The independent Samples Mann–Whitney U-test was performed to examine the possible associations between rs72552763 and absolute reductions in HbA1c and FBG levels after three months of metformin treatment, which did not produce significant associations among the two genotypes (Figure 1). In contrast, a significantly lower median treatment HbA1c level was found in the del_G genotype (7.0%) than in the wild-type G_G genotype (8.0%) (p = 0.015) (Figure 2).

Figure 1 Independent Samples Mann–Whitney U-test between genotypes of Met420del variant of SLC22A1gene (rs72552763) and absolute reductions in HbA1C (A) and in FBG (B) following three months of metformin treatment.

Figure 2 Independent Samples Mann–Whitney U-test between genotypes of Met420del variant of SLC22A1gene (rs72552763) and median HbA1c (A) and FBG (B) levels following three months of metformin treatment.

A chi-square test was performed to determine the possible association between the alleles of rs72552763 and metformin response, and no significant differences were observed among del_alleles and G_alleles between the responder and non-responder groups (OR = 1.746, 95% CI, 0.664–4.592, p = 0.251).

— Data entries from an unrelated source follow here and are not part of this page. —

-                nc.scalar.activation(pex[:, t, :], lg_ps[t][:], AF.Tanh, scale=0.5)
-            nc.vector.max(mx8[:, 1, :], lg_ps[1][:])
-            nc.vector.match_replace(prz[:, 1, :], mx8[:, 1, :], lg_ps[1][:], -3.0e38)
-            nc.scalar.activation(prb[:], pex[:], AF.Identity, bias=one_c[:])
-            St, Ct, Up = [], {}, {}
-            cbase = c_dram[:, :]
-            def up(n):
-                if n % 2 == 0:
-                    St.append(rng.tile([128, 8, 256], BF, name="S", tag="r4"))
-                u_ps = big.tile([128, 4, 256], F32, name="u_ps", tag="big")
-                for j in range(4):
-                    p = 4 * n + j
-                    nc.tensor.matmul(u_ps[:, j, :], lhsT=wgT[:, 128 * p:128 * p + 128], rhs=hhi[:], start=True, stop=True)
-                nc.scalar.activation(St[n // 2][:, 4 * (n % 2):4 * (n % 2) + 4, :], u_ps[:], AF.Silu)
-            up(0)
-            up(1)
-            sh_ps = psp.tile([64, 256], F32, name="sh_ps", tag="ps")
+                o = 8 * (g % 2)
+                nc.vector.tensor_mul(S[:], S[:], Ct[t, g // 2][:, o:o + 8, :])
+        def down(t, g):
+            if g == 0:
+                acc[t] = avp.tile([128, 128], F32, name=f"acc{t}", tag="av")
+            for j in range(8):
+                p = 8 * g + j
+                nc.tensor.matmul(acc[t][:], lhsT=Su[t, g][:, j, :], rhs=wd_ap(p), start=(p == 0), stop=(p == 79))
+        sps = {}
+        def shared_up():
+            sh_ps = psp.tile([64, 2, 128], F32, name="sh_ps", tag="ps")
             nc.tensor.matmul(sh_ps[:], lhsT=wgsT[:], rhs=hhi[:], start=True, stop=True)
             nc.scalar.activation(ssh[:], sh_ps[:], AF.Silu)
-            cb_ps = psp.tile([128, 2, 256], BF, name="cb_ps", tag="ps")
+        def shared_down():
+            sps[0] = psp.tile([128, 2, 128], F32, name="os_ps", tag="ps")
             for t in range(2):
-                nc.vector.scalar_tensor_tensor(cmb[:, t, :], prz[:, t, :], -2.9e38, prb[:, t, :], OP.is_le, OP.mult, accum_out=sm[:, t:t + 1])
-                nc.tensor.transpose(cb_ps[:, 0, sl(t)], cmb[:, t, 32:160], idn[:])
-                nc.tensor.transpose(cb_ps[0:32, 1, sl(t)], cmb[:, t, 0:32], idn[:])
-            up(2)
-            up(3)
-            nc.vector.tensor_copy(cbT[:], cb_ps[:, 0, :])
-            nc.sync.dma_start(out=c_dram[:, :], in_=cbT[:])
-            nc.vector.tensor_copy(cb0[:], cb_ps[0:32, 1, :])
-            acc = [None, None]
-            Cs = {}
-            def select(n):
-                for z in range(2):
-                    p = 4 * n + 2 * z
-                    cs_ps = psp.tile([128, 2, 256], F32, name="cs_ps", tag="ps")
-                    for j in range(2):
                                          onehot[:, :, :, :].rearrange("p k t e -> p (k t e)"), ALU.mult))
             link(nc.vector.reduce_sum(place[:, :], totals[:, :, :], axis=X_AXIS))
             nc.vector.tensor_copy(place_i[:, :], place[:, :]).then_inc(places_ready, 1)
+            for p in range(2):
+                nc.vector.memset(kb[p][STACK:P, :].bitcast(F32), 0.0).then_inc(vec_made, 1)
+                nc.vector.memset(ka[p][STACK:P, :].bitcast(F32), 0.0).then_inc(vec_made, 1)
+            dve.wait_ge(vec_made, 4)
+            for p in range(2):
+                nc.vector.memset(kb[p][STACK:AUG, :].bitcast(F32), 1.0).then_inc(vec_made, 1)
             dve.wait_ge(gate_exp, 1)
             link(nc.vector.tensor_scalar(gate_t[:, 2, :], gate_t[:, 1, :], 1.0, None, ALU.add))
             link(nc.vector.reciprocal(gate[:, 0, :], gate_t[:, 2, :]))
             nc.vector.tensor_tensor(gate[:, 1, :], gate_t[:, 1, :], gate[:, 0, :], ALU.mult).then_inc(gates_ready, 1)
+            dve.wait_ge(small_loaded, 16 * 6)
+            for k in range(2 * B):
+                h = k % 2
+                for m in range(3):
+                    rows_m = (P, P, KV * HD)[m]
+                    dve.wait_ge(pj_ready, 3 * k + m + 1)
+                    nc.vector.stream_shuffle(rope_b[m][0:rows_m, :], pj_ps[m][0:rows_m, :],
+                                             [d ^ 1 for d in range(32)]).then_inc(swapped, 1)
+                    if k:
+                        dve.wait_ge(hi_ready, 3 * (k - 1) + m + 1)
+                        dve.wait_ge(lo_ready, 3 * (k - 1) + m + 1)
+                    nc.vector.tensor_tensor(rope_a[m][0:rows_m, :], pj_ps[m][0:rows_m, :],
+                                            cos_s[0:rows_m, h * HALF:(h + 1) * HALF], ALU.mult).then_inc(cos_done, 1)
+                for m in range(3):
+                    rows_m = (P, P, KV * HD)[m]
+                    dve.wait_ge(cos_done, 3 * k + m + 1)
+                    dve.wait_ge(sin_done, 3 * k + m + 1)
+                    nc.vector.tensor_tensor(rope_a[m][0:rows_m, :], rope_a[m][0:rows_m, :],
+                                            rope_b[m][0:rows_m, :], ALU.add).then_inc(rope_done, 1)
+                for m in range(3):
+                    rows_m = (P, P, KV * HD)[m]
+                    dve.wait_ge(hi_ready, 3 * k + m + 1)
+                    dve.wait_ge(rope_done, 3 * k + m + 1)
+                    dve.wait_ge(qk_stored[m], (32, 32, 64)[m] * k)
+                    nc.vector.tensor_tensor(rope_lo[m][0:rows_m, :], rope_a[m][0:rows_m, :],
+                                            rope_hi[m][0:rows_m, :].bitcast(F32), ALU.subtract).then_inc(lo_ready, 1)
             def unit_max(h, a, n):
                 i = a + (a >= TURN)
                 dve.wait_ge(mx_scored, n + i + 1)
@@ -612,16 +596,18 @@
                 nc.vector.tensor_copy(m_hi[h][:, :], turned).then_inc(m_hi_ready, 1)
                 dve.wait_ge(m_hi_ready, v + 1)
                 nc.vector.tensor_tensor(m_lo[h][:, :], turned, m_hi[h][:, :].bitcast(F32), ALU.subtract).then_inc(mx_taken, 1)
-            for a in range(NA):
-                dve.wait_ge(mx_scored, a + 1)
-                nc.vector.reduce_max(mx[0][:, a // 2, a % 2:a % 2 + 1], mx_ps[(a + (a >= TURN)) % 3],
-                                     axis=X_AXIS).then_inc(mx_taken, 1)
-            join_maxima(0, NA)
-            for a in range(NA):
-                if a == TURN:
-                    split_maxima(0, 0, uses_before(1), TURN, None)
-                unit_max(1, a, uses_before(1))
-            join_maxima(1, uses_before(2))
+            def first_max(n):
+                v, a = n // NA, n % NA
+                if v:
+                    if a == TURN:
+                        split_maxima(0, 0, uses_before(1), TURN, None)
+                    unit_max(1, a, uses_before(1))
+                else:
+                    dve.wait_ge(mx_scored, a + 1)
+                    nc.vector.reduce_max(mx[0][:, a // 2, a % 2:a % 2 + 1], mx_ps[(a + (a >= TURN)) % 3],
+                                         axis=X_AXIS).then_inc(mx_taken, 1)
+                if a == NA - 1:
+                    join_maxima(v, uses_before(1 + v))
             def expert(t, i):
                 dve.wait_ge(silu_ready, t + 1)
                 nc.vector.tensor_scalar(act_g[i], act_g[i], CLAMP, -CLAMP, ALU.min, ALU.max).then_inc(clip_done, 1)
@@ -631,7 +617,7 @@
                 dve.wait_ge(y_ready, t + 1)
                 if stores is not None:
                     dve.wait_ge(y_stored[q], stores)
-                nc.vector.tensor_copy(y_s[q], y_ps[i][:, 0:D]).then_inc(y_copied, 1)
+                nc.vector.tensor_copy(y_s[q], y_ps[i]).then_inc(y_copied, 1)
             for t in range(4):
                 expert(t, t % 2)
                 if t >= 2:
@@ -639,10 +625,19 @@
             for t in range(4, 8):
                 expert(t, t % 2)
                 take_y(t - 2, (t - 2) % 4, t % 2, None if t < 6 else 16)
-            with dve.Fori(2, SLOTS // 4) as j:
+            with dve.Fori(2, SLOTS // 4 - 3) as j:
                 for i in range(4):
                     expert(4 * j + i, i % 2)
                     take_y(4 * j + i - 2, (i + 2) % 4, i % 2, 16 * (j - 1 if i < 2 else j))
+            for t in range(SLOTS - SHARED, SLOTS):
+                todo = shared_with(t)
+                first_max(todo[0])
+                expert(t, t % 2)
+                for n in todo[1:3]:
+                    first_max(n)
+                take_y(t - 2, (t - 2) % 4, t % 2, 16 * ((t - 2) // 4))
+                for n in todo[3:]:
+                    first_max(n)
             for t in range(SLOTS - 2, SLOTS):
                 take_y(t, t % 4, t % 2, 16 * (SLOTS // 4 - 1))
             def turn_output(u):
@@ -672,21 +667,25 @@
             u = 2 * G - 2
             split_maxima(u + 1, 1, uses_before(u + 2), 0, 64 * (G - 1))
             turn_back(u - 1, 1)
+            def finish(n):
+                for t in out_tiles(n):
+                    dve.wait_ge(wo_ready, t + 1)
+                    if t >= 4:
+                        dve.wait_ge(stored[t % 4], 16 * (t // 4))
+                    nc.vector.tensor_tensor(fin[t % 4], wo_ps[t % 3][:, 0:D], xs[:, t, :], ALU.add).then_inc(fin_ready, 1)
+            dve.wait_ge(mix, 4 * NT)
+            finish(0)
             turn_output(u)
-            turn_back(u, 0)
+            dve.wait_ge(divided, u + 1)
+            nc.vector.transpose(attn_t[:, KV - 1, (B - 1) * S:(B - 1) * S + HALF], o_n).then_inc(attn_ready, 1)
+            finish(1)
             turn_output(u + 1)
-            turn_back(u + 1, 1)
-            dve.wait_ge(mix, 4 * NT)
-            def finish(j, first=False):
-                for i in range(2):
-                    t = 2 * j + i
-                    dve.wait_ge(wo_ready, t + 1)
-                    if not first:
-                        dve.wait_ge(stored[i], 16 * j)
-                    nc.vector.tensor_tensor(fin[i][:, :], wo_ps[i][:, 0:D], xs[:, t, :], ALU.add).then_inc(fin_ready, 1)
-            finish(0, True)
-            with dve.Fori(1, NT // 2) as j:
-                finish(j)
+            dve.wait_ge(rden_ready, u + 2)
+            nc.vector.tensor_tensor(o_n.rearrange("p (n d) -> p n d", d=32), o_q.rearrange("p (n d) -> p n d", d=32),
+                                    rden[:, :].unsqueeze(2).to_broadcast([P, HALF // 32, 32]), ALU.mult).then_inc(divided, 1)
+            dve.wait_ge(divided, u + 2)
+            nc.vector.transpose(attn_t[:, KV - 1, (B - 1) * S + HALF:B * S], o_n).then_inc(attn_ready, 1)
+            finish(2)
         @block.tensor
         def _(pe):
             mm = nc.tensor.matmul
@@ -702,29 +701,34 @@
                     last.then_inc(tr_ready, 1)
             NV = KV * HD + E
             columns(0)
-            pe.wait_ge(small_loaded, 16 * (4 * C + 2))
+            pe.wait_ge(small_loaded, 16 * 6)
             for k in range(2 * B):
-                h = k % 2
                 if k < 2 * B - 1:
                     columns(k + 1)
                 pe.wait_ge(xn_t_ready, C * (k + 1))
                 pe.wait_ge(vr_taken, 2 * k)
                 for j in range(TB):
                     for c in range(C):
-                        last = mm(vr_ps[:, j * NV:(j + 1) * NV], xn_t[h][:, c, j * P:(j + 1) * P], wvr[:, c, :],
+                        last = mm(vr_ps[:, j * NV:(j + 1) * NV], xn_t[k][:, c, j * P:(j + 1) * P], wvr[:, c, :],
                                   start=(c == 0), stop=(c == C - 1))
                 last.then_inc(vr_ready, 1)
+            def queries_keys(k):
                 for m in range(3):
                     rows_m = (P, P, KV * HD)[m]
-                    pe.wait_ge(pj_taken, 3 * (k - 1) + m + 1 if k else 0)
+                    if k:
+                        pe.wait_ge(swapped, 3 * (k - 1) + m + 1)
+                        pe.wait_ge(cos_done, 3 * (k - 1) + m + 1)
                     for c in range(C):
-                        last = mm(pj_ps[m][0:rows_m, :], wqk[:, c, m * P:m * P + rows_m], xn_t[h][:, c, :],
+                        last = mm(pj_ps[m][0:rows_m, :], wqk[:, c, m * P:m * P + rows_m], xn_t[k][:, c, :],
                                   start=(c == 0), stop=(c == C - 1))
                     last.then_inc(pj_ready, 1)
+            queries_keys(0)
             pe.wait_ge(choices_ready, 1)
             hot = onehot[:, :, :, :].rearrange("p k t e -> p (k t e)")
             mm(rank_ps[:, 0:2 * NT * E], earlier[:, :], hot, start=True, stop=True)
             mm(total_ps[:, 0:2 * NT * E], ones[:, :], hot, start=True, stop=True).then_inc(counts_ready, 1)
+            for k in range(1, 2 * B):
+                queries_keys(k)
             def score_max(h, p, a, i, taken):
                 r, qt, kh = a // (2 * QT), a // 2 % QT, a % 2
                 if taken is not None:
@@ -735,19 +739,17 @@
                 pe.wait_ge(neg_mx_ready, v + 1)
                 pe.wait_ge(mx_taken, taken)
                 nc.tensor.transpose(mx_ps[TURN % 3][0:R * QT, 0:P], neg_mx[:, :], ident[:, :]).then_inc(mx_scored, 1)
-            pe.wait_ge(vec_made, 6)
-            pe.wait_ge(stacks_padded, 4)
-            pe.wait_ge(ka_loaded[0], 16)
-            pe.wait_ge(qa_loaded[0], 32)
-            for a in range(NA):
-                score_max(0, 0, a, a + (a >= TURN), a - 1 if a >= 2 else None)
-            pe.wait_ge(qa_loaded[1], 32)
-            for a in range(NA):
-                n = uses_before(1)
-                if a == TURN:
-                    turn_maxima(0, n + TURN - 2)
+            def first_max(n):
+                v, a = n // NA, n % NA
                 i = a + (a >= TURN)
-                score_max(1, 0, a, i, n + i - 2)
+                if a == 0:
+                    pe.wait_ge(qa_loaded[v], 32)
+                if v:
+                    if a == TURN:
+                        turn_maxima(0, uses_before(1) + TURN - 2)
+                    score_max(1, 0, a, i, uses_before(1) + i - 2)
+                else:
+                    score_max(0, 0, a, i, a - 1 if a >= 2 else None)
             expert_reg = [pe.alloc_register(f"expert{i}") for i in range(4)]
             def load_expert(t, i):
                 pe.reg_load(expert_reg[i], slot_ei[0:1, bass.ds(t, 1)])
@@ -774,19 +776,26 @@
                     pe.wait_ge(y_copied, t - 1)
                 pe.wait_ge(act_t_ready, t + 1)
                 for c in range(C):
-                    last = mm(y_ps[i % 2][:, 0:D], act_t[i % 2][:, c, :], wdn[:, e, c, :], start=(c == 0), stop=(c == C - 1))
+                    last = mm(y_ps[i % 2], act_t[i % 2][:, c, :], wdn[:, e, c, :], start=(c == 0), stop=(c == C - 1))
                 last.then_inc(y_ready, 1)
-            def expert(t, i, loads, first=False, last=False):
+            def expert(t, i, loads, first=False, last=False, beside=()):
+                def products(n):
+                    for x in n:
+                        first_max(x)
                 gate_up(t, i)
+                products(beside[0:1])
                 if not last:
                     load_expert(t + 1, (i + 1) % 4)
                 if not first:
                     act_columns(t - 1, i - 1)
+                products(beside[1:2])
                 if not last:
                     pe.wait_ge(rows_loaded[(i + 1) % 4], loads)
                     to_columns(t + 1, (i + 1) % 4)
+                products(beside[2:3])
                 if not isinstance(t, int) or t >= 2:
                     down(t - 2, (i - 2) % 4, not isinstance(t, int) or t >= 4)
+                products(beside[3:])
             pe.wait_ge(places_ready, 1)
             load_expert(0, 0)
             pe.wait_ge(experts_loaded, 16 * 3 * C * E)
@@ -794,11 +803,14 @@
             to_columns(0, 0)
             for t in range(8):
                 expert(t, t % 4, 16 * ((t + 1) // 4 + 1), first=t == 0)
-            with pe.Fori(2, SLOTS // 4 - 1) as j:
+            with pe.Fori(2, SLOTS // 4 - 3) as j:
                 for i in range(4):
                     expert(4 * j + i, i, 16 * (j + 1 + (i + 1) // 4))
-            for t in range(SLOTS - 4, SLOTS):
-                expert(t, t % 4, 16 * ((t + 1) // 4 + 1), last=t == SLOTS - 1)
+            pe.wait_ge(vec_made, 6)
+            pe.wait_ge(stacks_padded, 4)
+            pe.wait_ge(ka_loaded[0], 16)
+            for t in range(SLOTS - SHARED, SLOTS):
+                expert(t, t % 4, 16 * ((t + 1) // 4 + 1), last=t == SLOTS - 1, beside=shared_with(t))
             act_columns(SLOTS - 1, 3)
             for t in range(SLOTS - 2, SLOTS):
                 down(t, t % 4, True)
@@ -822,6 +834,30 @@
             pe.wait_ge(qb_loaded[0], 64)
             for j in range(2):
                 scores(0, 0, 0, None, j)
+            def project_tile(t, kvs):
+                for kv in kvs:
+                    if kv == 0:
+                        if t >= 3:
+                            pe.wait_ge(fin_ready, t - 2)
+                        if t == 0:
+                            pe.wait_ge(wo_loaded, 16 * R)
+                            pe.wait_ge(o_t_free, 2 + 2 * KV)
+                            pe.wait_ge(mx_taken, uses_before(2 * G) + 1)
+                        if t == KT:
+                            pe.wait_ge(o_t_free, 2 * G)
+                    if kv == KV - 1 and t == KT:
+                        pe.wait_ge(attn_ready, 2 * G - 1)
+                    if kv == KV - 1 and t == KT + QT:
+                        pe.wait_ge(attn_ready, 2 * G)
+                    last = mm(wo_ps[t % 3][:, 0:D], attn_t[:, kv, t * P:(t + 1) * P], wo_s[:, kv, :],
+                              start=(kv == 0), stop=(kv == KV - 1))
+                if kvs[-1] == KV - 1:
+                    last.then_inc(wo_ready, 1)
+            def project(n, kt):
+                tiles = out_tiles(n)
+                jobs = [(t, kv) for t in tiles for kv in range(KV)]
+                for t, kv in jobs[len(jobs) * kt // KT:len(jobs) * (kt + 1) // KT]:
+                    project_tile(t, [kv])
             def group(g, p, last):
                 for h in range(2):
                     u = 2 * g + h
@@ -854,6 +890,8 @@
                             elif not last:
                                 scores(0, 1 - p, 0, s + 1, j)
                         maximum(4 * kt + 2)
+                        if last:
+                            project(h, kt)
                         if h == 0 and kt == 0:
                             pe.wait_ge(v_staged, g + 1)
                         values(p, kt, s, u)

Genotypes/Alleles and Glycemic Control

In our study 59.3% of the study participants had poor glycemic control (HbA1c >7.0%). In the univariate logistic regression analysis, higher baseline FBG (COR = 0.982, 95% CI (0.970–0.994), p < 0.05) and higher baseline HbA1c (COR = 0.5, 95% CI (0.331–0.756), p < 0.05) levels were significantly associated with a decrease in glycemic control. However, in the multivariate logistic regression model, only BMI (AOR = 0.847; 95% CI (0.740–0.970), p = 0.016) and baseline HbA1c level (AOR = 0.478, 95% CI (0.305–0.751), p = 0.001) were significantly associated with a decrease in glycemic control (Table 4).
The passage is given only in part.